Antes del 30 de diciembre de 2004, salvo comentarios casuales, recuerdo pocas voces de quejas sobre las condiciones en que se realizaban buena parte de los conciertos de rock. De hecho, en cierta medida anticipé cuáles podían ser las consecuencias al confirmar que se conjugaban locales no preparados (cuando puse un pie por primera vez en Cromañón, noté lo inadecuado que era su diseño) con pirotecnia. En Hangar, por ejemplo, ese mismo año en un show de Motörhead una media sombra idéntica a la que ardió en Cromañón quedó cerca de las chispas de una bengala (recuerden que Lemmy a duras penas llegó a completar una hora de set). En otra ocasión califiqué de bochornoso un recital de Stratovarius en Cemento, donde vendían entradas por más que el público no alcanzaba a divisar el escenario. La repuesta de los organizadores fue prohibirme la entrada a sus eventos. De todos modos asistí a uno que ellos mismos realizaron poco después, Rhapsody en El Teatro de Lacroze, y hasta el día de hoy me pregunto como hicieron para triplicar (¿o cuadruplicar?) la capacidad para la cual hoy en día está habilitado ese local.

La mecha de la pirotecnia fatal se había encendido mucho antes. Algunas cosas cambiaron para bien en el último lustro como consecuencia de Cromañón. Quienes asistimos desde hace dos décadas o más a conciertos podemos dar cuenta de esas mejorías, pero nuevamente, no se distingue en muchos aspectos de todo aquello que lo rodea y lo nutre. No existe el mismo peligro que era habitual en los 70s y 80s de caer detenido por el hecho de reunirse con amigos de apariencia rockera, aunque la represión policial sigue patente, como lo demuestra el reciente caso del joven asesinado en el recital de Viejas Locas.

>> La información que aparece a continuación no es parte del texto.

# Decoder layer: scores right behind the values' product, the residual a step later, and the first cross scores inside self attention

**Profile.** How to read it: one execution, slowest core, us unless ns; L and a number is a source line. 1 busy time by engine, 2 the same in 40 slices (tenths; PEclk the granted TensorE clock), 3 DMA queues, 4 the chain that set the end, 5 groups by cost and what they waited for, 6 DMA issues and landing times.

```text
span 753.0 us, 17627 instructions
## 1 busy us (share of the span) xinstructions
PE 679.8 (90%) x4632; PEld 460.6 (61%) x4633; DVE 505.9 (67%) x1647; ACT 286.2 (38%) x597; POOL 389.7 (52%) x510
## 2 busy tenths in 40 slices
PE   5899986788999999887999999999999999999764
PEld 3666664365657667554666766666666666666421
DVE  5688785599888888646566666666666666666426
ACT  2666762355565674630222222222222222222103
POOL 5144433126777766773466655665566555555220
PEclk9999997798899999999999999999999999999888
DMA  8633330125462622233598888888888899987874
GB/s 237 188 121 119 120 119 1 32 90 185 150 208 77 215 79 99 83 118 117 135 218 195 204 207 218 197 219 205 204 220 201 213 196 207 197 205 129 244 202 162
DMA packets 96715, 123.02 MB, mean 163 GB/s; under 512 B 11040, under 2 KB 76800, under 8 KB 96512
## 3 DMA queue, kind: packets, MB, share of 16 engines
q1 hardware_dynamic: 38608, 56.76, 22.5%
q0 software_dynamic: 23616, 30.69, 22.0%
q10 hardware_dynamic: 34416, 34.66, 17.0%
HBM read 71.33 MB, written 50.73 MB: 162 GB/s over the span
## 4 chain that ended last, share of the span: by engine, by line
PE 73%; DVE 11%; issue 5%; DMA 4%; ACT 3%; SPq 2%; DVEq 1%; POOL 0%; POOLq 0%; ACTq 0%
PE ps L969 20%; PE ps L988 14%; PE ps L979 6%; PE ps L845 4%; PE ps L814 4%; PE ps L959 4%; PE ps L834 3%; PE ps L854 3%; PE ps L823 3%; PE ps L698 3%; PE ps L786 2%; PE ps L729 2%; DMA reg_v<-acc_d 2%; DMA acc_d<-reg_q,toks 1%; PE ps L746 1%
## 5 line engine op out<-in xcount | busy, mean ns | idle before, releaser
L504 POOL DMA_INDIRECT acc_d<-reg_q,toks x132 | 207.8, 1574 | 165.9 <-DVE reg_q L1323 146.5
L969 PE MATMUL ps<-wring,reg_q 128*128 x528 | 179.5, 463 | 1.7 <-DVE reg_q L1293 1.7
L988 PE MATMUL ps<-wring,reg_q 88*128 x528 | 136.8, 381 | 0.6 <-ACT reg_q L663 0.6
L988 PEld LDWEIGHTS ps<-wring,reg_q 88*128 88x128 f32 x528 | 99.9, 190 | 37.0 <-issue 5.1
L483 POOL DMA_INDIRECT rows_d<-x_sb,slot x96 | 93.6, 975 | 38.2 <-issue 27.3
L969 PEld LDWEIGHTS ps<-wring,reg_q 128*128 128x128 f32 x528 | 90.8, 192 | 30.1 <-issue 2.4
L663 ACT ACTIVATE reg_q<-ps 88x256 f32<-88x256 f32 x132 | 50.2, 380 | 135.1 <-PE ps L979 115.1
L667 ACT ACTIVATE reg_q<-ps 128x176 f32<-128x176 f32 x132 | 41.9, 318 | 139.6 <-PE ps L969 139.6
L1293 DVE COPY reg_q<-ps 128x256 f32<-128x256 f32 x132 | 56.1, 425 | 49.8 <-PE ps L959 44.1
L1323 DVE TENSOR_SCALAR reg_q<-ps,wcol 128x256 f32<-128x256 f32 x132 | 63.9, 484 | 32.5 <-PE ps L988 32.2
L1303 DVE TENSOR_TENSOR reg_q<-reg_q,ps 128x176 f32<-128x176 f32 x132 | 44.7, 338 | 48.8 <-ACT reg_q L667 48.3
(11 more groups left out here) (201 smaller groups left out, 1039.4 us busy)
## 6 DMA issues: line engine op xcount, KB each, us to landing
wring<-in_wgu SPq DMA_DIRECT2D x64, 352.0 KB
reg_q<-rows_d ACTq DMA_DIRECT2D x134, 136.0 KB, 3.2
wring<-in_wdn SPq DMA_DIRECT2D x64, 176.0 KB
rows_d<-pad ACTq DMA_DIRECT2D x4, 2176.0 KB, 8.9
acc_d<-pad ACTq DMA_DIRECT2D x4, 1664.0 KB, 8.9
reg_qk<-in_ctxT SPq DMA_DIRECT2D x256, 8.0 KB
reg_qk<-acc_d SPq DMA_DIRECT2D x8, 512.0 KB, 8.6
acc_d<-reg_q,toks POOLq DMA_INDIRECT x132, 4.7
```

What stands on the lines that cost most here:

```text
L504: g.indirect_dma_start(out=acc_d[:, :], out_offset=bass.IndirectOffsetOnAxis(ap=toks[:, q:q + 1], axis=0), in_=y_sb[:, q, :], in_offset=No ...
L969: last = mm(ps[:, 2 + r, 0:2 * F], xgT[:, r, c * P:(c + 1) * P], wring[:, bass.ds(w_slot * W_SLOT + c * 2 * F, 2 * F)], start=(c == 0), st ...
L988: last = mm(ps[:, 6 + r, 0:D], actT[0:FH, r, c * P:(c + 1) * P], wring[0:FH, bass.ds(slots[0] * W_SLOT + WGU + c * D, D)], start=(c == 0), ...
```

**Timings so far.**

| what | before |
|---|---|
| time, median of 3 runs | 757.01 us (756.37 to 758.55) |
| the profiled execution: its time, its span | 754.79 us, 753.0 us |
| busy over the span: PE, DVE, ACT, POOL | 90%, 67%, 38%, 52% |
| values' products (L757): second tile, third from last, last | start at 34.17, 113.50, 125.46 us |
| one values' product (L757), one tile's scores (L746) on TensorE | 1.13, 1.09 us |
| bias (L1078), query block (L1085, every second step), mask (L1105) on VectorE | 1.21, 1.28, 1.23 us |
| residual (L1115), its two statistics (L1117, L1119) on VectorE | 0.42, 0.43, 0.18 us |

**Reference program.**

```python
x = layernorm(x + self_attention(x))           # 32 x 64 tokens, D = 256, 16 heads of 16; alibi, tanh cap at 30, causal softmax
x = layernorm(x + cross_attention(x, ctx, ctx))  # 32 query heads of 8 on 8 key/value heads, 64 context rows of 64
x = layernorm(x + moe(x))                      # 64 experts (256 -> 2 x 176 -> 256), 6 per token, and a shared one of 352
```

Ya cerca de los 40, no veo mejor salida a la hora de divertirme con amigos que ir a ver una buena banda. Cromañón nos mostró que esto puede transformarse en una catástrofe nacional, sobre la cual debe recapacitarse una y otra vez. Se debe exigir justicia, pero a falta de ella, nada mejor que tratar de darle a este hecho histórico una interpretación acorde a su magnitud. Tantas muertes inocentes (¿acaso hay víctimas no inocentes?) nos lo exigen.